JD Spielman, Nebraska ($9,400) Spielman shared the lead receiving role with Stanley Morgan Jr Jr. last year, catching 66 passes for 818 yards and 8 touchdowns despite missing a couple games and being limited in another. He averaged 6.6 receptions and 82 receiving yards per game last season and is one of the highest floor plays on the slate at receiver. His elite speed and ability to make the first man miss also gives him plenty of big-play potential and upside.
Others to Consider
Wan’Dale Robinson, Nebraska ($6,500) Comparisons to Rondale Moore may feel a bit cliche, but there are so many similarities between Moore and Robinson that it does make for a good starting point to the analysis. Moore was a 5-foot-8, 175-pound Kentucky star who passed up offers from schools like Alabama and Ohio State to go star in Jeff Brohm’s wide-open Purdue offense. Robinson was a 5-foot-9, 175-pound Kentucky star who passed up offers from teams like Alabama to go play in Scott Frost’s wide-open offense. Like Moore, Robinson has elite explosiveness and can take it the distance on any play. The presence of JD Spielman means Robinson won’t instantly become the go-to star like Moore did but that doesn’t mean he won’t make an instant impact. He should start the season as the No. 2 receiver for Nebraska and has a chance to makes waves in his debut on Saturday against South Alabama. If you cannot fit Spielman into your lineup, Robinson is a nice consolation prize at nearly $3,000 cheaper.

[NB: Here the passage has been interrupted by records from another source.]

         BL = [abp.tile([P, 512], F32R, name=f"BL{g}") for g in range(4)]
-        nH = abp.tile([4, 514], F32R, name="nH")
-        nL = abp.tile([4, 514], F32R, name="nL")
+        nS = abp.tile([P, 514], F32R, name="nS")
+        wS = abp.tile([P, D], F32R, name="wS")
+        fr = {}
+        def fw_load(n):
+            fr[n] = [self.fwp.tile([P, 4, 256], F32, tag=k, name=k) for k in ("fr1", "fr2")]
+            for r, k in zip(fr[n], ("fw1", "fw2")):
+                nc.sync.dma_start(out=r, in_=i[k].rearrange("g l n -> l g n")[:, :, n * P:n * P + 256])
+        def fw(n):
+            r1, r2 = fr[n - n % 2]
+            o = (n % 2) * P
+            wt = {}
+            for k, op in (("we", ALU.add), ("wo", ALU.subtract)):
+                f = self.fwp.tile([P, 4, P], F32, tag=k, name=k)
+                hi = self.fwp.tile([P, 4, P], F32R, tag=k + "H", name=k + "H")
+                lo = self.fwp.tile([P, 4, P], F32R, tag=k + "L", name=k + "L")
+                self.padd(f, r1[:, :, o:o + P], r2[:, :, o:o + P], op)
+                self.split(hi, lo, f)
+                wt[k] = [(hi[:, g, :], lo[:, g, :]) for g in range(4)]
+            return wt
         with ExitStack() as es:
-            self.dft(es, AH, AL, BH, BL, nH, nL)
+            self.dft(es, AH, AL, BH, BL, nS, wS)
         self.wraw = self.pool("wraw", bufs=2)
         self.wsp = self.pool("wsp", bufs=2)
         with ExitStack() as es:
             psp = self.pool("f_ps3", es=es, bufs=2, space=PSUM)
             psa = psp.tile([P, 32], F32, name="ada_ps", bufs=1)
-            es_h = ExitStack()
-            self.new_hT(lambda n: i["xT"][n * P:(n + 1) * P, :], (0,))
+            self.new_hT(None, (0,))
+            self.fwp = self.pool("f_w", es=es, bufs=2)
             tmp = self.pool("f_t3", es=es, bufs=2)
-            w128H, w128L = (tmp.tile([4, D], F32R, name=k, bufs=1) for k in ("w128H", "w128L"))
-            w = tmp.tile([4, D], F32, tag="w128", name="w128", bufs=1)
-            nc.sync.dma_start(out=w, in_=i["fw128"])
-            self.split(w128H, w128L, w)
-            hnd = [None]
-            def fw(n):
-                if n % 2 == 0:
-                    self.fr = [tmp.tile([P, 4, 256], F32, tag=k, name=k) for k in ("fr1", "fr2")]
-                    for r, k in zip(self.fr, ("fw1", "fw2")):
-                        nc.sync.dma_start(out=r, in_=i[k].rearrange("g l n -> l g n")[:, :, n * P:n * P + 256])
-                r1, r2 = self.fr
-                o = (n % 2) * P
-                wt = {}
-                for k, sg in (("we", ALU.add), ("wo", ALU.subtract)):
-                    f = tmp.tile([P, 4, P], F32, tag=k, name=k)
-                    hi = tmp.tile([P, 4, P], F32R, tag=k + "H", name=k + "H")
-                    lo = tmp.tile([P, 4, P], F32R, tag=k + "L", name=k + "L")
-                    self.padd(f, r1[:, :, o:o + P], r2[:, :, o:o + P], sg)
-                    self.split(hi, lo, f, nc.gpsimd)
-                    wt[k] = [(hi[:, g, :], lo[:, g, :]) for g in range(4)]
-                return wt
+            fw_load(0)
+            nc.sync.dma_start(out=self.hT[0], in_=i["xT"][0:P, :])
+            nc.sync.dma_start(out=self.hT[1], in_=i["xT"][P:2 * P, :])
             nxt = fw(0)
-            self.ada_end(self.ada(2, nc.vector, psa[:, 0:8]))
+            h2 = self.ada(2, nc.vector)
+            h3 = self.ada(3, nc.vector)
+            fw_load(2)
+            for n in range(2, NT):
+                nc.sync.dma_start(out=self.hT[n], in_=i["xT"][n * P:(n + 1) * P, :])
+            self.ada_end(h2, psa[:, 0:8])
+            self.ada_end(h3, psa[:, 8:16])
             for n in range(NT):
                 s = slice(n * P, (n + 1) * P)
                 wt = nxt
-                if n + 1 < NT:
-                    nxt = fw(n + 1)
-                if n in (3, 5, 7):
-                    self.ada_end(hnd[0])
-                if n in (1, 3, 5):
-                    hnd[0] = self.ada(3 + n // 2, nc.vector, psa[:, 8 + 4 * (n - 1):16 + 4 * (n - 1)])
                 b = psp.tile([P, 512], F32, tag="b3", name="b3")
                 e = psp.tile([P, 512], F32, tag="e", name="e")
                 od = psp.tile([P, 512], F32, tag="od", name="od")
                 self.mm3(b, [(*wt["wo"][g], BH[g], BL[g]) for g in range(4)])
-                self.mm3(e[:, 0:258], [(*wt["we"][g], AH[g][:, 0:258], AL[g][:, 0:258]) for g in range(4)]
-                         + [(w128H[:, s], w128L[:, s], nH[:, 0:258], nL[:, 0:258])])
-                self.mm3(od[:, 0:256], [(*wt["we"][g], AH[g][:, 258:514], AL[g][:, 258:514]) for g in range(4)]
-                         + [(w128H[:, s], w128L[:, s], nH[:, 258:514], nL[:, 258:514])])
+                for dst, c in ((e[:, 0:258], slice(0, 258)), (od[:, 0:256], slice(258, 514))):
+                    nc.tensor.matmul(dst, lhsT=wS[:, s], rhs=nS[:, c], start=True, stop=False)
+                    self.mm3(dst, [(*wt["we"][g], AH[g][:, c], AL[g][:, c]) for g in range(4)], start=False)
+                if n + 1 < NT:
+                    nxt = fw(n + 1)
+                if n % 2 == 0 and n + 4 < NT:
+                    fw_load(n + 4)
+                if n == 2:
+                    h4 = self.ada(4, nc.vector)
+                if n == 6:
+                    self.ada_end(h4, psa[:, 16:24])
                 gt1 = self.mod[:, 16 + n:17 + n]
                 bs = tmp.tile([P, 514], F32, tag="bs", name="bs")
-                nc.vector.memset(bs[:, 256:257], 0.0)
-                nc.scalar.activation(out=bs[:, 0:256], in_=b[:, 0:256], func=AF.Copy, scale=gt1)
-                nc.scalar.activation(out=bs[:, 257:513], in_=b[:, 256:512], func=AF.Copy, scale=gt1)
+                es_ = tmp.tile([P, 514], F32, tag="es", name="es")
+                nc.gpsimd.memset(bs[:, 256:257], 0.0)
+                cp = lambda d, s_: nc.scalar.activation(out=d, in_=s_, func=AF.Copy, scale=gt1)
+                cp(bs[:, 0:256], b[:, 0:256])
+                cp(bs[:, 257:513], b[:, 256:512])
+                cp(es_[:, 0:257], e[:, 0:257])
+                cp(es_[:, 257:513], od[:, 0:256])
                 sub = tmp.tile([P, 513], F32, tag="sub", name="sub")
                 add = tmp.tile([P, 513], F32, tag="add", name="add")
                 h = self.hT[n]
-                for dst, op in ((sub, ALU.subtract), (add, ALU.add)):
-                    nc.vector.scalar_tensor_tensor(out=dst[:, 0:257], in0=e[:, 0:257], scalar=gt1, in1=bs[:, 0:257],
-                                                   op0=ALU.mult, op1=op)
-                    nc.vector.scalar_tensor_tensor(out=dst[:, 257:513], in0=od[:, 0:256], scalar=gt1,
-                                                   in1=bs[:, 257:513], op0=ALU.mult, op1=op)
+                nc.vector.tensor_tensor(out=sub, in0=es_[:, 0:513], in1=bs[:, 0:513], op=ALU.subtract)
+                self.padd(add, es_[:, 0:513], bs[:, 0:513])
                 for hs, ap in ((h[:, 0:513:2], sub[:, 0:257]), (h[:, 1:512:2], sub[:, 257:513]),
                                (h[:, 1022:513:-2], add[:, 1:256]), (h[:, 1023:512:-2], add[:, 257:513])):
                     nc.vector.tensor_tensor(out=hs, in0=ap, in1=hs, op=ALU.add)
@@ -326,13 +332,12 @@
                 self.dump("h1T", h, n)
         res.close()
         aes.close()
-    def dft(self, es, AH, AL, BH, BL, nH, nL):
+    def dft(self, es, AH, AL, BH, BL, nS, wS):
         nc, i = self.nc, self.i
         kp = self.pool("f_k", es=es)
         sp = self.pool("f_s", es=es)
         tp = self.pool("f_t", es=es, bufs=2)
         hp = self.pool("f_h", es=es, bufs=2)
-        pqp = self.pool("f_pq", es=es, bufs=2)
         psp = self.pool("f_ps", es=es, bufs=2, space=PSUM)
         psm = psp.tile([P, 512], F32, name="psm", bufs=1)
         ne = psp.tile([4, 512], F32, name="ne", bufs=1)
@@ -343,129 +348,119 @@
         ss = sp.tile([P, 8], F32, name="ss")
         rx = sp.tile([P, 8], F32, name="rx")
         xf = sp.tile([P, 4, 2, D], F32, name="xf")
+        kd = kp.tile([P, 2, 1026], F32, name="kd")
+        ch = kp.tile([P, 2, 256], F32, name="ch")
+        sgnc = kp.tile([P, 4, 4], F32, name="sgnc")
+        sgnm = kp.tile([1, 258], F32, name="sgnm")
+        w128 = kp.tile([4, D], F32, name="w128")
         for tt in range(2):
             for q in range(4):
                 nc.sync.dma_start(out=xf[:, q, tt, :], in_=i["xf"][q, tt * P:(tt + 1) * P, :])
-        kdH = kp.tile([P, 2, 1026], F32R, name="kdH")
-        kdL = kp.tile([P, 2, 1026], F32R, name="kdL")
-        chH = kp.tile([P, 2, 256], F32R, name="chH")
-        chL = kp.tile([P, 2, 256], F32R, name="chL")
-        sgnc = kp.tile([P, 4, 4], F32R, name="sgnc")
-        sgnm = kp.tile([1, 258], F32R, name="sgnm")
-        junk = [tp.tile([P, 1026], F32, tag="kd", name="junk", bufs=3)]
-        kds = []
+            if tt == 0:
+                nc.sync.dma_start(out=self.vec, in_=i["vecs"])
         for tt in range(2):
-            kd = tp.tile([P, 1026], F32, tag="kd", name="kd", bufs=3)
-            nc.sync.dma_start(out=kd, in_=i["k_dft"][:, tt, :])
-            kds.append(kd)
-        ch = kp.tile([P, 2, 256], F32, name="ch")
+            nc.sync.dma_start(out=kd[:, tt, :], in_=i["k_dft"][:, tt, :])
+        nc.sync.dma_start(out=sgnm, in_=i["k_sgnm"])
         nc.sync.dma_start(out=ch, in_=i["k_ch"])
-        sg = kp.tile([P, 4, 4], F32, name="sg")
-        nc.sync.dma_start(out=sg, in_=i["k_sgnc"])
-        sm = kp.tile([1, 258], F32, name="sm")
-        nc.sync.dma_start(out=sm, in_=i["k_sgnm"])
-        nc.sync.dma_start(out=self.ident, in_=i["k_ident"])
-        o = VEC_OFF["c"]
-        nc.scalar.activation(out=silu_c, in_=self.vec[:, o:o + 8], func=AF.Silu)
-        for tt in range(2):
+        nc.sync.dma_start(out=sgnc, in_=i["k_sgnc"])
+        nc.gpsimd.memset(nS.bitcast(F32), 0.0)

Jaylen Waddle, Alabama ($7,700) Waddle was second behind only Jerry Jeudy in receiving yards for Alabama last season with 848. Some of those were racked up in garbage time early in the season but by late in the year, he was one of Tagovailoa’s go-to targets. Waddle is listed as the co-starter at the H-receiver position with Jeudy but both should see the field together regularly. Waddle is especially intriguing because starting X-receiver Devonta Smith is rumored to be suspended for the first half on Saturday, which should open up a few extra snaps for Waddle. If you can’t afford to squeeze Jeudy into your lineup, Waddle is a strong Plan B at a savings $2,200.
Tyler Simmons (6,100), Demetris Robertson ($5,200), and Matt Landers, Georgia ($4,000) Georgia is starting over at wide receiver. Tyler Simmons leads all returning receivers from 2018 despite catching just nine passes. He will start at one outside spot and Jake Fromm named him as the player who he thinks will shoulder the land. Demetris Robertson will start in the slot. He put up big numbers as a freshman for California but didn’t do much last year for Georgia (109 rushing yards but no catches). He has reportedly had a strong offseason and Georgia should try to get it in his hands anyway they can — similar to how they used speedster Mecole Hardman last year. Landers played in four games last year but didn’t make a catch but is locked into a starting job outside. He is a big-bodied receiver who can go up and get it. Expect a couple deep balls in his direction. All three of these Georgia wide receivers are underpriced against Vanderbilt. Simmons looks like the safest bet. Robertson may have the most upside due to his big-play potential. Landers is the riskiest but that $4,000 price tag lets you do almost whatever you want with the rest of your lineup. If you want to fit in some of the elite players at other positions, you have to save somewhere. Taking a shot on one of these three underpriced Georgia options as your WR3 is a good way to do it.